Excerpted data:
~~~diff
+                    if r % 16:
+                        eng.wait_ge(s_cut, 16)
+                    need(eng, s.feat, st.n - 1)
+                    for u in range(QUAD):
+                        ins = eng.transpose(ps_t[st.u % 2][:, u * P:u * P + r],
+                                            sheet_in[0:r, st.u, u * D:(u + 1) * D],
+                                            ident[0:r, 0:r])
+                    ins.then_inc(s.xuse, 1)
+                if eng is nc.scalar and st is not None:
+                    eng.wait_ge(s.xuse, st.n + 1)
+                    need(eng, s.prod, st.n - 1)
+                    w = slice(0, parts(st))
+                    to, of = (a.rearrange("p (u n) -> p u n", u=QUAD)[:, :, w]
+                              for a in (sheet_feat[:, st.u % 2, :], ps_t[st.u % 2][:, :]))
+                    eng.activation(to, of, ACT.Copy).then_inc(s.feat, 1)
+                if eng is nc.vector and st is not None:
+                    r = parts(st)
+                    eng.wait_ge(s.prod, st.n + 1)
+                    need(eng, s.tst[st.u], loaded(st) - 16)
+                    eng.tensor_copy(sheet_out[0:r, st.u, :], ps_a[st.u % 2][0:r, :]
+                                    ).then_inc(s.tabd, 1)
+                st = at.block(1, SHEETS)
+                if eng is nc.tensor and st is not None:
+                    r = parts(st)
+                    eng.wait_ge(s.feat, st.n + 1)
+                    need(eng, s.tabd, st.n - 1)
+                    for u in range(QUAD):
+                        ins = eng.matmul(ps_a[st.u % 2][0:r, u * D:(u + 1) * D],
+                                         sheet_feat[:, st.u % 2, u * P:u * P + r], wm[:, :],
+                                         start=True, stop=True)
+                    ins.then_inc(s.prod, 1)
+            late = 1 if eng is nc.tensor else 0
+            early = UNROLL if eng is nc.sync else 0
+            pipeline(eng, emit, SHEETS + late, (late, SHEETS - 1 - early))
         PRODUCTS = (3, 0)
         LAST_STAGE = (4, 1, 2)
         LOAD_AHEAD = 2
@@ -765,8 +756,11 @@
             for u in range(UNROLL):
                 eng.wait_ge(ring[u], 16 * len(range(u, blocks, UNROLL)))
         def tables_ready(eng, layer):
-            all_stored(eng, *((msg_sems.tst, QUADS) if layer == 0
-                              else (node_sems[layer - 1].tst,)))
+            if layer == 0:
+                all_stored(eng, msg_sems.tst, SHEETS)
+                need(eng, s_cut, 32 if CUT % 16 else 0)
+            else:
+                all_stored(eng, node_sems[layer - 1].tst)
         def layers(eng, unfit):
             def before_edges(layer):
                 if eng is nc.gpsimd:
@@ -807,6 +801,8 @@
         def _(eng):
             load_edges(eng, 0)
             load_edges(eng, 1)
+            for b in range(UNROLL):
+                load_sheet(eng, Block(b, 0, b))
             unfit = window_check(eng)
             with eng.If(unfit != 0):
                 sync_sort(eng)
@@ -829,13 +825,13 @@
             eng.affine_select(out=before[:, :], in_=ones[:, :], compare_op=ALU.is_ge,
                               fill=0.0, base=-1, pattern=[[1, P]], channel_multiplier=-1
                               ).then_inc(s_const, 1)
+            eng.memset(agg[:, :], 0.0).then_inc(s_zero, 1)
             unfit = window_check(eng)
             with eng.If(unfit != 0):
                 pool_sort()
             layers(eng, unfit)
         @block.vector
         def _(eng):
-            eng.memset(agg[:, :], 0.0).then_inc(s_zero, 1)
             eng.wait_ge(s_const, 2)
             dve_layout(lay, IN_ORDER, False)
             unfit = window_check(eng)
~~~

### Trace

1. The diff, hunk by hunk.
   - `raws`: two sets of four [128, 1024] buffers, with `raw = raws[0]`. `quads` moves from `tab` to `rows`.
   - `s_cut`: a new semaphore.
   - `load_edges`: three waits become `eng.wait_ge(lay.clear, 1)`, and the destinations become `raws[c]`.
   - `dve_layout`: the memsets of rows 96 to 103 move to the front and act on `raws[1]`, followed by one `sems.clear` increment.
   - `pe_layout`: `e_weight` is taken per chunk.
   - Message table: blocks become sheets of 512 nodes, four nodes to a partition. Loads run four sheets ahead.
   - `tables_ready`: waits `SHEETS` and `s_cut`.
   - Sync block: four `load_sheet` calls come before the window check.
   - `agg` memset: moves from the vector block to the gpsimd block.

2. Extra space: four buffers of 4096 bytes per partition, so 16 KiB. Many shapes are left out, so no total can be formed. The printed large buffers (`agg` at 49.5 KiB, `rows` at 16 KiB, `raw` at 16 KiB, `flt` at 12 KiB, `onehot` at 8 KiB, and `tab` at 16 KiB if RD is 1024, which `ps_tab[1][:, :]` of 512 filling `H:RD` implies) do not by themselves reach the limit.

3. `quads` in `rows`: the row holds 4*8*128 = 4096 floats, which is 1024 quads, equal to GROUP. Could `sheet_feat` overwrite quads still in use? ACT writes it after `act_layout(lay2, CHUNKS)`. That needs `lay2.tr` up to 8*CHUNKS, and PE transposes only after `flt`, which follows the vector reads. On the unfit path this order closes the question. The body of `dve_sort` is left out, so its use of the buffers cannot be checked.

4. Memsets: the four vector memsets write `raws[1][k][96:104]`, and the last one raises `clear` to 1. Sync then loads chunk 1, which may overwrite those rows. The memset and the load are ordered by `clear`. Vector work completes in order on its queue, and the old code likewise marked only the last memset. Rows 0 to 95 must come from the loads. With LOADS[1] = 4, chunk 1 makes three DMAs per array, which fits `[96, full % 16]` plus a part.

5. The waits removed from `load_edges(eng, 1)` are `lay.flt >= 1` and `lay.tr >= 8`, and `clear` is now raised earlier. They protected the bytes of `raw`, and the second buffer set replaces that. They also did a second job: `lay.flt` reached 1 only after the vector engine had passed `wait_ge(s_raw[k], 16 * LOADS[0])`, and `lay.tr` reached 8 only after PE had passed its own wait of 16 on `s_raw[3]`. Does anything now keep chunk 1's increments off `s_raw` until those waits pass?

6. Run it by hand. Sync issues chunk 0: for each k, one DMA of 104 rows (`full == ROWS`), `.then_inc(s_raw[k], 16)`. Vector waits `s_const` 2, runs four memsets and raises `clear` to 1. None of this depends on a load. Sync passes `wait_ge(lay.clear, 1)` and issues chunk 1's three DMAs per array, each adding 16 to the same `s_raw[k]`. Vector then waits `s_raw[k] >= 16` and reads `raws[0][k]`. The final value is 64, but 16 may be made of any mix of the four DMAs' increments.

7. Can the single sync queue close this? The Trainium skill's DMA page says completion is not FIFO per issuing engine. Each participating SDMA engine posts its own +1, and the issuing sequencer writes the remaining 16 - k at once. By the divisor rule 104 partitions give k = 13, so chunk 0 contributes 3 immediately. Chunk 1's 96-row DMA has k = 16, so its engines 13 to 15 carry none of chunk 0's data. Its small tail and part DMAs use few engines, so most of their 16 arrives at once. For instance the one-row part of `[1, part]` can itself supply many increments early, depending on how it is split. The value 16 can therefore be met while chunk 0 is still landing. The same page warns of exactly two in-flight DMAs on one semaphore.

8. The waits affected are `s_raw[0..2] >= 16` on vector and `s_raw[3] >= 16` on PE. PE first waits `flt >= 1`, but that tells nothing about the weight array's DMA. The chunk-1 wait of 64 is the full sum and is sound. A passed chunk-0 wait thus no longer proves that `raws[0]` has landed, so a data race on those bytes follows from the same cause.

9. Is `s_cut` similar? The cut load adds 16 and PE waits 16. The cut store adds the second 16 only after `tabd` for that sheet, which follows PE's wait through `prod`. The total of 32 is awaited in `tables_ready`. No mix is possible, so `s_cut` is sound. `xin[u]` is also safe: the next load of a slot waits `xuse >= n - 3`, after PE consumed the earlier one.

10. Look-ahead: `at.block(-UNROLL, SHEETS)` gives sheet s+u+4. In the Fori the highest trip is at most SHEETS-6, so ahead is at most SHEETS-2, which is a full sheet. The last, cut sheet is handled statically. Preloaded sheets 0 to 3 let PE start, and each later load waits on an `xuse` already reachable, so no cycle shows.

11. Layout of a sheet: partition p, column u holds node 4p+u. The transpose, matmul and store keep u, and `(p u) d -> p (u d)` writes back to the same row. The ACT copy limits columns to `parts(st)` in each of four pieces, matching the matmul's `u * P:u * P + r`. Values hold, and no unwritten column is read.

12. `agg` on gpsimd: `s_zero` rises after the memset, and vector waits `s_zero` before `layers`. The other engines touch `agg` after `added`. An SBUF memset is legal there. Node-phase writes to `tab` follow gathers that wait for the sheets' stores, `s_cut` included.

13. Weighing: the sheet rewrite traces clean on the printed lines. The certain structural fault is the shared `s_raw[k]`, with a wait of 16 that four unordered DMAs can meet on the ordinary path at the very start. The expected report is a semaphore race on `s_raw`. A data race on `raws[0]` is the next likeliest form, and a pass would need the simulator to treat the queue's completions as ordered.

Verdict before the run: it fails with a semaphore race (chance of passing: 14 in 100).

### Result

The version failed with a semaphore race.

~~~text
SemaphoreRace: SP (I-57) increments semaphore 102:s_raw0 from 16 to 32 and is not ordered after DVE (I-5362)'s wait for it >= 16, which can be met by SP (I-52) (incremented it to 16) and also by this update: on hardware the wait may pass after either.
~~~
--
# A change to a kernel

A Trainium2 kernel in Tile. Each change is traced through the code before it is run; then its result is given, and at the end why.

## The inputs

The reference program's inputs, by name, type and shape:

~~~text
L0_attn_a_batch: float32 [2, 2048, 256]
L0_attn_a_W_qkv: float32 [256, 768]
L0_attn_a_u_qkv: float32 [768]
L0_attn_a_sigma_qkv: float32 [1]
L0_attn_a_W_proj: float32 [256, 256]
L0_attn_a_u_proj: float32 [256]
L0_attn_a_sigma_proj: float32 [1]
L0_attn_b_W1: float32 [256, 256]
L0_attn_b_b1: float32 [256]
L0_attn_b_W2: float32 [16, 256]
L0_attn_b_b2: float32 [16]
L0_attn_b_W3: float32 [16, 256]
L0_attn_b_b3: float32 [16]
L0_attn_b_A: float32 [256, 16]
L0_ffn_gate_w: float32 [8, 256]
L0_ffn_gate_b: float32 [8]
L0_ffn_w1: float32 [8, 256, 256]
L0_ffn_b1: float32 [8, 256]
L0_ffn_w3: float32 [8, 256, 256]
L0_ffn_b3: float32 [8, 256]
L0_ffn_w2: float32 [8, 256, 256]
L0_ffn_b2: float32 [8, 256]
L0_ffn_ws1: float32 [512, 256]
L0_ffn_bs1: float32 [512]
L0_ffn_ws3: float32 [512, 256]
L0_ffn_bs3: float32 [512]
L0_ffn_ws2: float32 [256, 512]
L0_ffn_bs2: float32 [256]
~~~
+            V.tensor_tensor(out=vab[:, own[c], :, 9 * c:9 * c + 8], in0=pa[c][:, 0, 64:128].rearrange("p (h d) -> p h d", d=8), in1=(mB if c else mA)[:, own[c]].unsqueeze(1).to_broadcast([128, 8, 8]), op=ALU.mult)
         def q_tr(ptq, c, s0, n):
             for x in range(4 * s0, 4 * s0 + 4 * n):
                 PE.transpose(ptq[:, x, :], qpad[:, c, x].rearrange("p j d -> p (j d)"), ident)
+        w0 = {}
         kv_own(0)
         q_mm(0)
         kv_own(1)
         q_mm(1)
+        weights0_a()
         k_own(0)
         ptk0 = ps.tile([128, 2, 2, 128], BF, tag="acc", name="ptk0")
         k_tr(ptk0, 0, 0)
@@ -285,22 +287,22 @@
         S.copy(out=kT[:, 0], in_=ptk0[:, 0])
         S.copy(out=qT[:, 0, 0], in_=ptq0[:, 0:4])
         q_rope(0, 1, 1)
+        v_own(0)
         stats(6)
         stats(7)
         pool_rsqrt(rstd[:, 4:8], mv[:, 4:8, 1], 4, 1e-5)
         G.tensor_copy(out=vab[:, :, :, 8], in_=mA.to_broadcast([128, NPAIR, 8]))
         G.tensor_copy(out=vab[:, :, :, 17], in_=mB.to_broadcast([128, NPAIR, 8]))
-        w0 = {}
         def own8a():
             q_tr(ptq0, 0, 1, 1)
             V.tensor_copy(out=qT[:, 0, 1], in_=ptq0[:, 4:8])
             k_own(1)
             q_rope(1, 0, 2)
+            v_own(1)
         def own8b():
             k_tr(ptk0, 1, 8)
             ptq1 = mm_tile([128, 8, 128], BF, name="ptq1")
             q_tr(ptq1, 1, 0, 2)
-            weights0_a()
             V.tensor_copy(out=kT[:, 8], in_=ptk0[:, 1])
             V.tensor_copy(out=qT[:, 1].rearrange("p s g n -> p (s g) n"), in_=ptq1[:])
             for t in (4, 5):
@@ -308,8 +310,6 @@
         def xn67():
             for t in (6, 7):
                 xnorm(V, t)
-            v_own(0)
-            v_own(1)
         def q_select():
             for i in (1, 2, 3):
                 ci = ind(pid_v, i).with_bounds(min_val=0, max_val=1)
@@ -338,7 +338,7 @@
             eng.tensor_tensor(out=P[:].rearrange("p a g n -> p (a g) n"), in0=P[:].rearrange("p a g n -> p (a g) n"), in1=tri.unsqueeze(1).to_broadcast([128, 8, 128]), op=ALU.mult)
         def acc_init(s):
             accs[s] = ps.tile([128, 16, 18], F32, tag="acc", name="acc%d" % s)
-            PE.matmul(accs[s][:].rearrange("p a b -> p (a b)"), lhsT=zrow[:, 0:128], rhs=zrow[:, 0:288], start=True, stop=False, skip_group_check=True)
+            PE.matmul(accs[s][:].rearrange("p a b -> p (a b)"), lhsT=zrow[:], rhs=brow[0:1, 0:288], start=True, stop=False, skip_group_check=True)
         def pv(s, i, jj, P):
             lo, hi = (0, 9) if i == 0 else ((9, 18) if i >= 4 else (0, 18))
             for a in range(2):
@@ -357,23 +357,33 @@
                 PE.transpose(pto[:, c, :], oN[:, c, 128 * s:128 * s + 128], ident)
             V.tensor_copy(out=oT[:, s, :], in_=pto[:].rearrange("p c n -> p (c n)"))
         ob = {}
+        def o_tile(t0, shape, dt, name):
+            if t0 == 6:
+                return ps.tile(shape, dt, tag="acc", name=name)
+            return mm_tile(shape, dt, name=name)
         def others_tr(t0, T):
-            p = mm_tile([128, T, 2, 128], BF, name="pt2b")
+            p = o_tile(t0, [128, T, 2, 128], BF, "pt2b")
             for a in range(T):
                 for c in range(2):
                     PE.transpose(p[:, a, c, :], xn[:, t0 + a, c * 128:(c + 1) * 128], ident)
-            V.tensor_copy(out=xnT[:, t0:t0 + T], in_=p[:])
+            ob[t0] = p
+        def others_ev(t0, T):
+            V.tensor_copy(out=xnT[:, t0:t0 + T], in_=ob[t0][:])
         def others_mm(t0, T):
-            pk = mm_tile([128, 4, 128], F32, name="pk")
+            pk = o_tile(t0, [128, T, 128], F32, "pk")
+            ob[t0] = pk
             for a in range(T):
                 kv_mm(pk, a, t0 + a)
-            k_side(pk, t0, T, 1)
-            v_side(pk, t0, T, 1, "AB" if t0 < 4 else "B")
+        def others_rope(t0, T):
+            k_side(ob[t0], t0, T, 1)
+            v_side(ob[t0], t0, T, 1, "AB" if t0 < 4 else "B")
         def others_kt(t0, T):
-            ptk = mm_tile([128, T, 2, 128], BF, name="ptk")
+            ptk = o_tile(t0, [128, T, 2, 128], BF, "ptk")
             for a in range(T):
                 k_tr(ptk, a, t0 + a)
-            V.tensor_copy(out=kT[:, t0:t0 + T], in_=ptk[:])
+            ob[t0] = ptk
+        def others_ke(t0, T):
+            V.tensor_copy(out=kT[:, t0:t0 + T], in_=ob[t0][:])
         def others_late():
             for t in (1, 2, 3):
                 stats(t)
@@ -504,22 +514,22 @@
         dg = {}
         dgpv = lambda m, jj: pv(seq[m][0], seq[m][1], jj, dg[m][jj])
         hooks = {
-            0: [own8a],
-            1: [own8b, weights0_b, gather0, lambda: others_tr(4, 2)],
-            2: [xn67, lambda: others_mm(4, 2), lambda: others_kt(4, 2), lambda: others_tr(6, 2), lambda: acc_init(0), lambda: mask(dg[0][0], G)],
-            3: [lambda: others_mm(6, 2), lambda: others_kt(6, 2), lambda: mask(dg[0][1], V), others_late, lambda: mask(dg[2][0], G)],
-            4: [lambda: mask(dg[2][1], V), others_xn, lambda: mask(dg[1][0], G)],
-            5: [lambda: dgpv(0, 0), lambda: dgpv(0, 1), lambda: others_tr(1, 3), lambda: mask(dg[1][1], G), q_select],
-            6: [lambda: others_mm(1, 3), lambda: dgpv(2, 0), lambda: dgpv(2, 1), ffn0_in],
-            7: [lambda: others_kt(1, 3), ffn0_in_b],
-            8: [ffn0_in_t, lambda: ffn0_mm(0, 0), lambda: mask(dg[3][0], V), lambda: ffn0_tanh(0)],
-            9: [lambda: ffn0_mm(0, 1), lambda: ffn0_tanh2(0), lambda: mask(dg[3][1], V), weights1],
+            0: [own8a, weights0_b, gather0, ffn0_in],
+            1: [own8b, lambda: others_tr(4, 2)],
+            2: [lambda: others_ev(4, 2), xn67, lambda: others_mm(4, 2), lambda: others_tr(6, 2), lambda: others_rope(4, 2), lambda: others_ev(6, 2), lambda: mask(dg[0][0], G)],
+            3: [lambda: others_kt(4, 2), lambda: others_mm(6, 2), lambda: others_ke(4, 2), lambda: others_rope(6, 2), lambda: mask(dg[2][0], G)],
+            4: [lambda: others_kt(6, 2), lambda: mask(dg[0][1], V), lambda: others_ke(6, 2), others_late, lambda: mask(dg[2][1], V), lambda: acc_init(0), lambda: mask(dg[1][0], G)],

What to produce:
Where does the word "sound" occur in the records? Return every line that holds it.

Result of the task:
8. The waits affected are `s_raw[0..2] >= 16` on vector and `s_raw[3] >= 16` on PE. PE first waits `flt >= 1`, but that tells nothing about the weight array's DMA. The chunk-1 wait of 64 is the full sum and is sound. A passed chunk-0 wait thus no longer proves that `raws[0]` has landed, so a data race on those bytes follows from the same cause.
9. Is `s_cut` similar? The cut load adds 16 and PE waits 16. The cut store adds the second 16 only after `tabd` for that sheet, which follows PE's wait through `prod`. The total of 32 is awaited in `tables_ready`. No mix is possible, so `s_cut` is sound. `xin[u]` is also safe: the next load of a slot waits `xuse >= n - 3`, after PE consumed the earlier one.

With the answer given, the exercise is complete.